Source: Medicare Provider Utilization and Payment Data: Inpatient for FY2014

Average Covered Charges: The provider's average charge for services covered by Medicare for all discharges in the MS-DRG. These will vary from hospital to hospital because of differences in hospital charge structures.

Average Total Payments: The average total payments to all providers for the MS-DRG including the MSDRG amount, teaching, disproportionate share, capital, and outlier payments for all cases. Also included in average total payments are co-payment and deductible amounts that the patient is responsible for and any additional payments by third parties for coordination of benefits.

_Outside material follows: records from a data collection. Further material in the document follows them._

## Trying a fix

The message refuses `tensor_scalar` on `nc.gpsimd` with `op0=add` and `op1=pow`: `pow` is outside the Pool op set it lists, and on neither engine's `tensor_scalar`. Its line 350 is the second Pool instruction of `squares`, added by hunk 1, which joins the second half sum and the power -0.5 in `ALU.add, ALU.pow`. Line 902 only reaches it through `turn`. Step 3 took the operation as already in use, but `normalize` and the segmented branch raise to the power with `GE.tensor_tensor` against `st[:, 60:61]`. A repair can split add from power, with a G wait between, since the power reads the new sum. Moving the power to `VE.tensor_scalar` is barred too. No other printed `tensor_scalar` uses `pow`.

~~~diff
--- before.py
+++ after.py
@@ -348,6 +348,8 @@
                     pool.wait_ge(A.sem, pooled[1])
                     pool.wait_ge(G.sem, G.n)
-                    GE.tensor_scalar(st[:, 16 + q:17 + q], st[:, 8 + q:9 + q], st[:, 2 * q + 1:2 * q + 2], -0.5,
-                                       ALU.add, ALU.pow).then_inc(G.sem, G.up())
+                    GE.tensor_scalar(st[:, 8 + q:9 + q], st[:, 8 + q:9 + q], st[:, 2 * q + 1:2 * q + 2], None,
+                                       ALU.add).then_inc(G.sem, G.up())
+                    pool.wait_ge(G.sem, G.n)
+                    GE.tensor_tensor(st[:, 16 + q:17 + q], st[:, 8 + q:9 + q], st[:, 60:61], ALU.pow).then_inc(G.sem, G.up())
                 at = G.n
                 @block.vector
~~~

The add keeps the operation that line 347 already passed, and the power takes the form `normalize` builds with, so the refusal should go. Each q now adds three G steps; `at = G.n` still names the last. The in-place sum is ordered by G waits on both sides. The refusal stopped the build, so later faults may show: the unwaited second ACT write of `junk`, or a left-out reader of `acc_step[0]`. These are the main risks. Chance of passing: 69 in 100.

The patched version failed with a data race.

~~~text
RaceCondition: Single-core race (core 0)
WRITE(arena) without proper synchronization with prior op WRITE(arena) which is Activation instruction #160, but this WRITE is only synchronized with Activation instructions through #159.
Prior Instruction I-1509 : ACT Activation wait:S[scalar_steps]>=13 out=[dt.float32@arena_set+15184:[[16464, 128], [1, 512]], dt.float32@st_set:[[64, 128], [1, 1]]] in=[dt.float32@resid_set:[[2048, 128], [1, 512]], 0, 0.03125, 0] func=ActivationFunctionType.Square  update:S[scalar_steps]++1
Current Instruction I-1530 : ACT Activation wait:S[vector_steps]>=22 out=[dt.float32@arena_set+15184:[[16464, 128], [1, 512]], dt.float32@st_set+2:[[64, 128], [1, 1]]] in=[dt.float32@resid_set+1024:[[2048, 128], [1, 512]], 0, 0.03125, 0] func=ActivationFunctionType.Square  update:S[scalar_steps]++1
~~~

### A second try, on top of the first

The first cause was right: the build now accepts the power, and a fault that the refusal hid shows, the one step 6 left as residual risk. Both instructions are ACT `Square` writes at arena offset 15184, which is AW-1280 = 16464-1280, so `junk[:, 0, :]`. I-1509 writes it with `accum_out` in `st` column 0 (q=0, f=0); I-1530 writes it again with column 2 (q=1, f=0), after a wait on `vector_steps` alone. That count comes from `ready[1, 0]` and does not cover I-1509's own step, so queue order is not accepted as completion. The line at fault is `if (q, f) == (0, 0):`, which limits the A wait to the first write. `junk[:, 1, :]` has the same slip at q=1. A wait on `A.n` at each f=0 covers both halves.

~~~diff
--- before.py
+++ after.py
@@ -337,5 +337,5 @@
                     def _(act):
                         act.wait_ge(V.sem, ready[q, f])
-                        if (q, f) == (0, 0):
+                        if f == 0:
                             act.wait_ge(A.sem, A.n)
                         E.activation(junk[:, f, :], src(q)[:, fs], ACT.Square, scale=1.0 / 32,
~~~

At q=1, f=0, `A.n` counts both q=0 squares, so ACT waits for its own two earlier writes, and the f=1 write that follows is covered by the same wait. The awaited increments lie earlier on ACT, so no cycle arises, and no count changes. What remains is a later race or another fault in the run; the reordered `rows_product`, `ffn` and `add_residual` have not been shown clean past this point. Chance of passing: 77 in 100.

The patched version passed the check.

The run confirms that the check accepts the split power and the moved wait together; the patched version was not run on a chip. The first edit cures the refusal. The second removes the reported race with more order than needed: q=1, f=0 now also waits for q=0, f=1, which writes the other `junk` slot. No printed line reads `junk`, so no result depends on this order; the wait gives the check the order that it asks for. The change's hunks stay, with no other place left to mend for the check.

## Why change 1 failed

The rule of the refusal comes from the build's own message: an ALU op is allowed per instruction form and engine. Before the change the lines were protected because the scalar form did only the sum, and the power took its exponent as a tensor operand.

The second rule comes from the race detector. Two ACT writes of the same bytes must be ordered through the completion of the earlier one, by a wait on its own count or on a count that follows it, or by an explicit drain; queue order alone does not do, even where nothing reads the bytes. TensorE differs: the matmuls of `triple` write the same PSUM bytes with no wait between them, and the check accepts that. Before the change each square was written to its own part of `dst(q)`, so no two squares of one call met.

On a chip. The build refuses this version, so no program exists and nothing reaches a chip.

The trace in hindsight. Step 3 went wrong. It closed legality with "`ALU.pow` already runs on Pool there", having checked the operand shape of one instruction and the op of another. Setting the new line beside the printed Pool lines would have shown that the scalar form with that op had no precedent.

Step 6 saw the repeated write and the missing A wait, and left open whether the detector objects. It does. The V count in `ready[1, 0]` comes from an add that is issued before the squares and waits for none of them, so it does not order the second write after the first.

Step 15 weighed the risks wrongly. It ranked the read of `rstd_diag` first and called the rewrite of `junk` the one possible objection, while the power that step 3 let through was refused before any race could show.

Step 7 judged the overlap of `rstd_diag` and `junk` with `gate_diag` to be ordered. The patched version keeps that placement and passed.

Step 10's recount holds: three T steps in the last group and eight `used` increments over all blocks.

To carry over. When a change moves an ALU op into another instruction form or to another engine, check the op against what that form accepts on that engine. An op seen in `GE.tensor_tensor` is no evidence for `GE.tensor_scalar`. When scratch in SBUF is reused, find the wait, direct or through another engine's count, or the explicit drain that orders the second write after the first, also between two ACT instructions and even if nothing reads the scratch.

Average Medicare Payments: The average amount that Medicare pays to the provider for Medicare's share of the MS-DRG. Average Medicare payment amounts include the MS-DRG amount, teaching, disproportionate share, capital, and outlier payments for all cases. Medicare payments DO NOT include beneficiary co-payments and deductible amounts nor any additional payments from third parties for coordination of benefits. Note: In general, Medicare FFS claims with dates-of-service or dates-of-discharge on or after April 1, 2013, incurred a 2 percent reduction in Medicare payment. This is in response to mandatory across-the-board reductions in Federal spending, also known as sequestration

Hospital Rank: We have calculated the rank for each procedure within a hospital. The left number is the national ranking, the right one is the state ranking. For discharges, ranking is from highest # of discharges to lower (hospital with highest number of discharges ranks first). For charges and payments, lowest means a higher ranking.